Building a real-time AI assistant presented several challenges.

Real-time multimodal processing
Handling live audio, video, and conversational context simultaneously required careful integration with the Gemini Live API.

Reliable scene understanding
Ensuring the AI could interpret environments meaningfully while still keeping the prototype lightweight required careful prompt design and contextual memory usage.

Designing for elderly users
Creating an interface that remains simple and intuitive for people with cognitive challenges required us to rethink typical UI patterns.

Privacy considerations
Since the system uses camera input, we needed to design the architecture in a way that minimizes unnecessary data storage and respects user privacy.

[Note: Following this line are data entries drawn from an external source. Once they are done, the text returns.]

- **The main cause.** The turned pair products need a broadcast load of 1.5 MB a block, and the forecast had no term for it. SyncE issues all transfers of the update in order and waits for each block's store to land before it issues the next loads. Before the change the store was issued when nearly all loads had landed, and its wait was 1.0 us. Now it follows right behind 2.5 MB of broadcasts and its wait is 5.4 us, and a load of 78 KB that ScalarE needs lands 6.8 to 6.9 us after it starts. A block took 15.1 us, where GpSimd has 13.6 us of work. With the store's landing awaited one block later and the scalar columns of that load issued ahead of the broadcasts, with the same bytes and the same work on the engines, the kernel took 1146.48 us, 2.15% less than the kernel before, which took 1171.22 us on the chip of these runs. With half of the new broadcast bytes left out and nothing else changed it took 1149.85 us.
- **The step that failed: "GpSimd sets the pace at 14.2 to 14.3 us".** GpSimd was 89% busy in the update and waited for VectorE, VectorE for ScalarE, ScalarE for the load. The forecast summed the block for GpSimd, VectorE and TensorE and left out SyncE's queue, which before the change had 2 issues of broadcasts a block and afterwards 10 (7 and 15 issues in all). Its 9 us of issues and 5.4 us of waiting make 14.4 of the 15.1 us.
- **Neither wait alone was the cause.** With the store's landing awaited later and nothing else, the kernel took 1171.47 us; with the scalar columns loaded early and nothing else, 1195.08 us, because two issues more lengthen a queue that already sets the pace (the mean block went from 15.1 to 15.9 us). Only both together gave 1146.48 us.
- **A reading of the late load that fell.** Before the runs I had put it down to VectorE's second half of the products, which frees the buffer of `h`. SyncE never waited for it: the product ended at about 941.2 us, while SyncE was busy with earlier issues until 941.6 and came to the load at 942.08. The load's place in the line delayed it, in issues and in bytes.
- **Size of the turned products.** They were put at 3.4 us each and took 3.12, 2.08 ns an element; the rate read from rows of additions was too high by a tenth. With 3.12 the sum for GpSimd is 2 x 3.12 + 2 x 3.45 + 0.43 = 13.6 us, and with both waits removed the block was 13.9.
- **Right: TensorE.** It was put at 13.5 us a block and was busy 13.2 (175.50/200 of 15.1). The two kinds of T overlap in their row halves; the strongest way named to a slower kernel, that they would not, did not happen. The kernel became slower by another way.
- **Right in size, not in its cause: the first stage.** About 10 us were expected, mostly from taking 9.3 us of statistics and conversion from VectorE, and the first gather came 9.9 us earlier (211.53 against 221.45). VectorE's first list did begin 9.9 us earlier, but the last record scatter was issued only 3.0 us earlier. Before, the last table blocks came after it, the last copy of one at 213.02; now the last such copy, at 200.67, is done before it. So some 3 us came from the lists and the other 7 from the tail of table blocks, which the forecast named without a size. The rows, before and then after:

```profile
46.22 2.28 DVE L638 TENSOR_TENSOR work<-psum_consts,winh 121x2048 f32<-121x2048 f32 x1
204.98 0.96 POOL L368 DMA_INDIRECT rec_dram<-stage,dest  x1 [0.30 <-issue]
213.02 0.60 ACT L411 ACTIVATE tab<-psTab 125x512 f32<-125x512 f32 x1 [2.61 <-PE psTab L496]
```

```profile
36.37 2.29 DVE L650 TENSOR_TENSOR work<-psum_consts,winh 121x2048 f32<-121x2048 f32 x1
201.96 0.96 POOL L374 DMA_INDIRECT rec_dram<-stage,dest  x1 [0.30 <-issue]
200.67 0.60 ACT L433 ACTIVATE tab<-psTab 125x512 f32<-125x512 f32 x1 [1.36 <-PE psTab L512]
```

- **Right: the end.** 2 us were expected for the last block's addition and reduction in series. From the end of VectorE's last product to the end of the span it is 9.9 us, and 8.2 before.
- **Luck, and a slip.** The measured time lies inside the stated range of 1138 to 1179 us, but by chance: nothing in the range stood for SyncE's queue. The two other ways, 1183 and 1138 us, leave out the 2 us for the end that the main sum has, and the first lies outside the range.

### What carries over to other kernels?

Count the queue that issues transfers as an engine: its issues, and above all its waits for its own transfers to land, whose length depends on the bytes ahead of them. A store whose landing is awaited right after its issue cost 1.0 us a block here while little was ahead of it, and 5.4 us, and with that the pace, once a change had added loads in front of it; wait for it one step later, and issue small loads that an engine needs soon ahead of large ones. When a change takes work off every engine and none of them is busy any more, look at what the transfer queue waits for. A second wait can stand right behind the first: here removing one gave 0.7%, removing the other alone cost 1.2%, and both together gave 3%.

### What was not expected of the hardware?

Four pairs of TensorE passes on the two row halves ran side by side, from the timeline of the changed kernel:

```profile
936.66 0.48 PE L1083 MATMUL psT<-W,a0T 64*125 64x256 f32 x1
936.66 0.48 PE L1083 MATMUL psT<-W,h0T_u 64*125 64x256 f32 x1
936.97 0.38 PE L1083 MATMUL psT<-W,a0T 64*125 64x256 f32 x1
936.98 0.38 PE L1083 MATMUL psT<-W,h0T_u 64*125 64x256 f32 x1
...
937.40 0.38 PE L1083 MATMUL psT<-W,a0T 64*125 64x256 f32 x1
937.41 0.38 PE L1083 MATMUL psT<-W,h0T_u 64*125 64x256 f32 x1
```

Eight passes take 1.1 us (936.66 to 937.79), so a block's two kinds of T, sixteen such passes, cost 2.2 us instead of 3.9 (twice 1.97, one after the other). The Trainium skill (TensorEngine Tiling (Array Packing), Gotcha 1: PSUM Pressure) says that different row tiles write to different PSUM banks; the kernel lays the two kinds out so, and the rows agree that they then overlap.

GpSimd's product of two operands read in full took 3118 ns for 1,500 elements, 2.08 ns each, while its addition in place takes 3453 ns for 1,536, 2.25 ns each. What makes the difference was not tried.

Accomplishments that we're proud of

We are proud that we were able to:

Build a working multimodal AI companion
Integrate real-time vision and voice interaction
Create a personalized memory bank for patients
Deploy a scalable backend using Google Cloud
Demonstrate how AI can assist vulnerable populations

Most importantly, we built a prototype that shows how AI can move beyond chatbots and become a real-world assistant that supports people in everyday life.

What we learned

Through this project, we learned how powerful multimodal AI agents can be when applied to real-world problems.

Combining vision, voice, and contextual memory allows AI systems to interact with users in a much more natural way.

We also learned the importance of designing technology for accessibility, especially for elderly users. Interfaces must remain simple, clear, and supportive rather than overwhelming.

Finally, we gained valuable experience integrating Gemini Live capabilities with cloud infrastructure, enabling real-time AI experiences that can scale.

What's next for GuardianMind

GuardianMind is currently a prototype, but we see many opportunities to expand it further.

Future improvements could include:

Indoor navigation assistance
Integration with wearable devices or smart glasses
Advanced distress detection using behavioral signals
Support for multiple languages
A caregiver dashboard for monitoring and alerts
Improved environment recognition using richer visual context

Our long-term vision is to turn GuardianMind into a trusted AI companion that helps Alzheimer’s patients maintain independence while giving families peace of mind.